Exercise description:
Copy each line of the material in which the word "removed" appears.

Data extract:

#####

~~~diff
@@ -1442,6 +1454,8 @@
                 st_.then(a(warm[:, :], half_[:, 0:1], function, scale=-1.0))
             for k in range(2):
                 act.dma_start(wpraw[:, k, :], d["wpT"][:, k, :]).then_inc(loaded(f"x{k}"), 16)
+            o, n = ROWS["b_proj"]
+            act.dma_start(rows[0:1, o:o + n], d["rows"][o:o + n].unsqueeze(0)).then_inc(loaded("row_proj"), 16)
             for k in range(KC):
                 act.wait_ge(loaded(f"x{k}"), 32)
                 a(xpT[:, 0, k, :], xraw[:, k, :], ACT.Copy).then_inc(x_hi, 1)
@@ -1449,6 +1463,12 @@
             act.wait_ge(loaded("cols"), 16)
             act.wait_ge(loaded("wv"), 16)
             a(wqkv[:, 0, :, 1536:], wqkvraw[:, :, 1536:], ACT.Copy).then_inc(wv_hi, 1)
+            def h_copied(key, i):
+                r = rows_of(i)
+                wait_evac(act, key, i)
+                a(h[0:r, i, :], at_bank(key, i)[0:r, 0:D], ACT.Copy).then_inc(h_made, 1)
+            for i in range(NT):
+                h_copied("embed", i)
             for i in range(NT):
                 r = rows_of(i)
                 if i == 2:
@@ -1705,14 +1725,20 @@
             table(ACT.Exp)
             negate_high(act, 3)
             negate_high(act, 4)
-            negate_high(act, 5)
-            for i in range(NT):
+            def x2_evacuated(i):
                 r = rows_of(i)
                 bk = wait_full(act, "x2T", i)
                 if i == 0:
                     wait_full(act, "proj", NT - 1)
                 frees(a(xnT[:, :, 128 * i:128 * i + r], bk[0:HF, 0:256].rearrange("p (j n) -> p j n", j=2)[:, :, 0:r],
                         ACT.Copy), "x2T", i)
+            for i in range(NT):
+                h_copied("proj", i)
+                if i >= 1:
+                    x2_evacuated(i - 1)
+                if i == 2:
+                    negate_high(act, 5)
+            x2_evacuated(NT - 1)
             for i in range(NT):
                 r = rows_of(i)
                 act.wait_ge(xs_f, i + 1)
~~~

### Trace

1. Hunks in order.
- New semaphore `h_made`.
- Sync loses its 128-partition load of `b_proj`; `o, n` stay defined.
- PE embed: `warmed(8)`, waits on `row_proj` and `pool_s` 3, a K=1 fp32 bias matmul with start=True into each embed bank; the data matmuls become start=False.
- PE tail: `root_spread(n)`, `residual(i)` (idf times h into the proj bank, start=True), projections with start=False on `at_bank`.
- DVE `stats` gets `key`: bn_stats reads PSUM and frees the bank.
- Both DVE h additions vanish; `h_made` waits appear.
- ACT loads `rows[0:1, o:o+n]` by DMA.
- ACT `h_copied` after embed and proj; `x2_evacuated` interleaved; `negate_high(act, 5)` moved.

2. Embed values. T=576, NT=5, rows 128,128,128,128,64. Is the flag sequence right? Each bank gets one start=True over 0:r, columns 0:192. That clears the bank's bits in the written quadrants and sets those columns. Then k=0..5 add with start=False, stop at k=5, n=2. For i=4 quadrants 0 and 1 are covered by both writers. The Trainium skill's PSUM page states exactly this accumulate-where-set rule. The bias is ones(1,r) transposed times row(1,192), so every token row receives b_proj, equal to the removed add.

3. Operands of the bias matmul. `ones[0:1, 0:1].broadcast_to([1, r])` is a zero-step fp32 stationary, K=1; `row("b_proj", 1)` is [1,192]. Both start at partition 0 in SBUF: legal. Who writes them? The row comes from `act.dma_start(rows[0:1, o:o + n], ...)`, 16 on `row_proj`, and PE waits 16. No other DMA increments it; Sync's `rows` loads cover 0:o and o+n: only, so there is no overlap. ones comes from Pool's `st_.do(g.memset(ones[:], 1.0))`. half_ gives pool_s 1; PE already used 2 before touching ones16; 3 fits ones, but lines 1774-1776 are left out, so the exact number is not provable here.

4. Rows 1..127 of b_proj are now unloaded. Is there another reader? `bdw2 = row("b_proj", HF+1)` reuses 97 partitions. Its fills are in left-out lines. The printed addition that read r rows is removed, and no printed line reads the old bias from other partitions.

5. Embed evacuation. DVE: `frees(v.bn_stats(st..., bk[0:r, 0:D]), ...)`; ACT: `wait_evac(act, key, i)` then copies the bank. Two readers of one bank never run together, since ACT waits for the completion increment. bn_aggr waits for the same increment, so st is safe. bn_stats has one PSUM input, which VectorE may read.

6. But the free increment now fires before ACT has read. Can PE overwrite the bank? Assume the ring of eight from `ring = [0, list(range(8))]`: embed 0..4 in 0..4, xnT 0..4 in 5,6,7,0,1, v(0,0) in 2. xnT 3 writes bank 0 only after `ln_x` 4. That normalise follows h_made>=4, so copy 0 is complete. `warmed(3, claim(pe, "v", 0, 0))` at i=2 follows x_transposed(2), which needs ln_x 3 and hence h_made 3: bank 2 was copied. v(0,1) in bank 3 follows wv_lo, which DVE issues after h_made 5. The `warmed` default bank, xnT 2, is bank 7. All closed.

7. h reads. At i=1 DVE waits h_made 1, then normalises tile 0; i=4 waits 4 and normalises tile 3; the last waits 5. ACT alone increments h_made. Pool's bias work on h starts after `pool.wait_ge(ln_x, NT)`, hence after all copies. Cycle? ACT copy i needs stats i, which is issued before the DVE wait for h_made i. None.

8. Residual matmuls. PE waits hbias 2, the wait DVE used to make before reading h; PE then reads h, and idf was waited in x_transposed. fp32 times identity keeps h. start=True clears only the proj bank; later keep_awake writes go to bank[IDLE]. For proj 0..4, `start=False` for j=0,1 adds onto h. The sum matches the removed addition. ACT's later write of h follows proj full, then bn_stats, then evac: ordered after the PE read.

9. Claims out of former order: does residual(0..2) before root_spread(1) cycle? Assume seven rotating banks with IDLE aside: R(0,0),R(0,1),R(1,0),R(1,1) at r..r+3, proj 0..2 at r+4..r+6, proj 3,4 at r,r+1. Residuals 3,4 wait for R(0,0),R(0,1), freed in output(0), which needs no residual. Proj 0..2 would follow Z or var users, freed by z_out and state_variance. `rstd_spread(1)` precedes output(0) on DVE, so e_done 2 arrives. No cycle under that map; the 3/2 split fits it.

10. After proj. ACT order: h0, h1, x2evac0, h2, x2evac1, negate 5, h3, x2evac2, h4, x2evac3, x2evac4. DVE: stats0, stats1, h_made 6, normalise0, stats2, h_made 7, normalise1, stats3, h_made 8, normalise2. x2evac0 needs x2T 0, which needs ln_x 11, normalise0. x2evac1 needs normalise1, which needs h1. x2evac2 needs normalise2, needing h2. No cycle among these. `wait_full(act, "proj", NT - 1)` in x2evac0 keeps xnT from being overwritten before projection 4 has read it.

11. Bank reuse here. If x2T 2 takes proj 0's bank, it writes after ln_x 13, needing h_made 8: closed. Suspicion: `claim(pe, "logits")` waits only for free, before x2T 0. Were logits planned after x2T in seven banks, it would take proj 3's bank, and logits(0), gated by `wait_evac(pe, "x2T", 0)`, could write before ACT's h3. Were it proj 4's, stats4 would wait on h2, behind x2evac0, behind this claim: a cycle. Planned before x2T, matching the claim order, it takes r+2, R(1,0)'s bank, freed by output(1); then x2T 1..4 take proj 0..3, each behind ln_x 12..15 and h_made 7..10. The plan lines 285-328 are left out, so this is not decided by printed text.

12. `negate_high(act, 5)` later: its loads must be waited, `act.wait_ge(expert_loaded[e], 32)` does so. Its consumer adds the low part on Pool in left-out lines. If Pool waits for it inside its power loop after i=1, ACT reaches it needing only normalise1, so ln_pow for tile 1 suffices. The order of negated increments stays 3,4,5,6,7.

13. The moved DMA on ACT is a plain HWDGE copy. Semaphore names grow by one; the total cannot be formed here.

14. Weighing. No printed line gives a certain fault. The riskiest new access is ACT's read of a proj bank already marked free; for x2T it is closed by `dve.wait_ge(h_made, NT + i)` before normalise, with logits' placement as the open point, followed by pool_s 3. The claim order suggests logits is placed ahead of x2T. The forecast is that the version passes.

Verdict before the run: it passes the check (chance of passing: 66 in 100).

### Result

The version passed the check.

#####

Problem solution:
2. Embed values. T=576, NT=5, rows 128,128,128,128,64. Is the flag sequence right? Each bank gets one start=True over 0:r, columns 0:192. That clears the bank's bits in the written quadrants and sets those columns. Then k=0..5 add with start=False, stop at k=5, n=2. For i=4 quadrants 0 and 1 are covered by both writers. The Trainium skill's PSUM page states exactly this accumulate-where-set rule. The bias is ones(1,r) transposed times row(1,192), so every token row receives b_proj, equal to the removed add.
4. Rows 1..127 of b_proj are now unloaded. Is there another reader? `bdw2 = row("b_proj", HF+1)` reuses 97 partitions. Its fills are in left-out lines. The printed addition that read r rows is removed, and no printed line reads the old bias from other partitions.
8. Residual matmuls. PE waits hbias 2, the wait DVE used to make before reading h; PE then reads h, and idf was waited in x_transposed. fp32 times identity keeps h. start=True clears only the proj bank; later keep_awake writes go to bank[IDLE]. For proj 0..4, `start=False` for j=0,1 adds onto h. The sum matches the removed addition. ACT's later write of h follows proj full, then bn_stats, then evac: ordered after the PE read.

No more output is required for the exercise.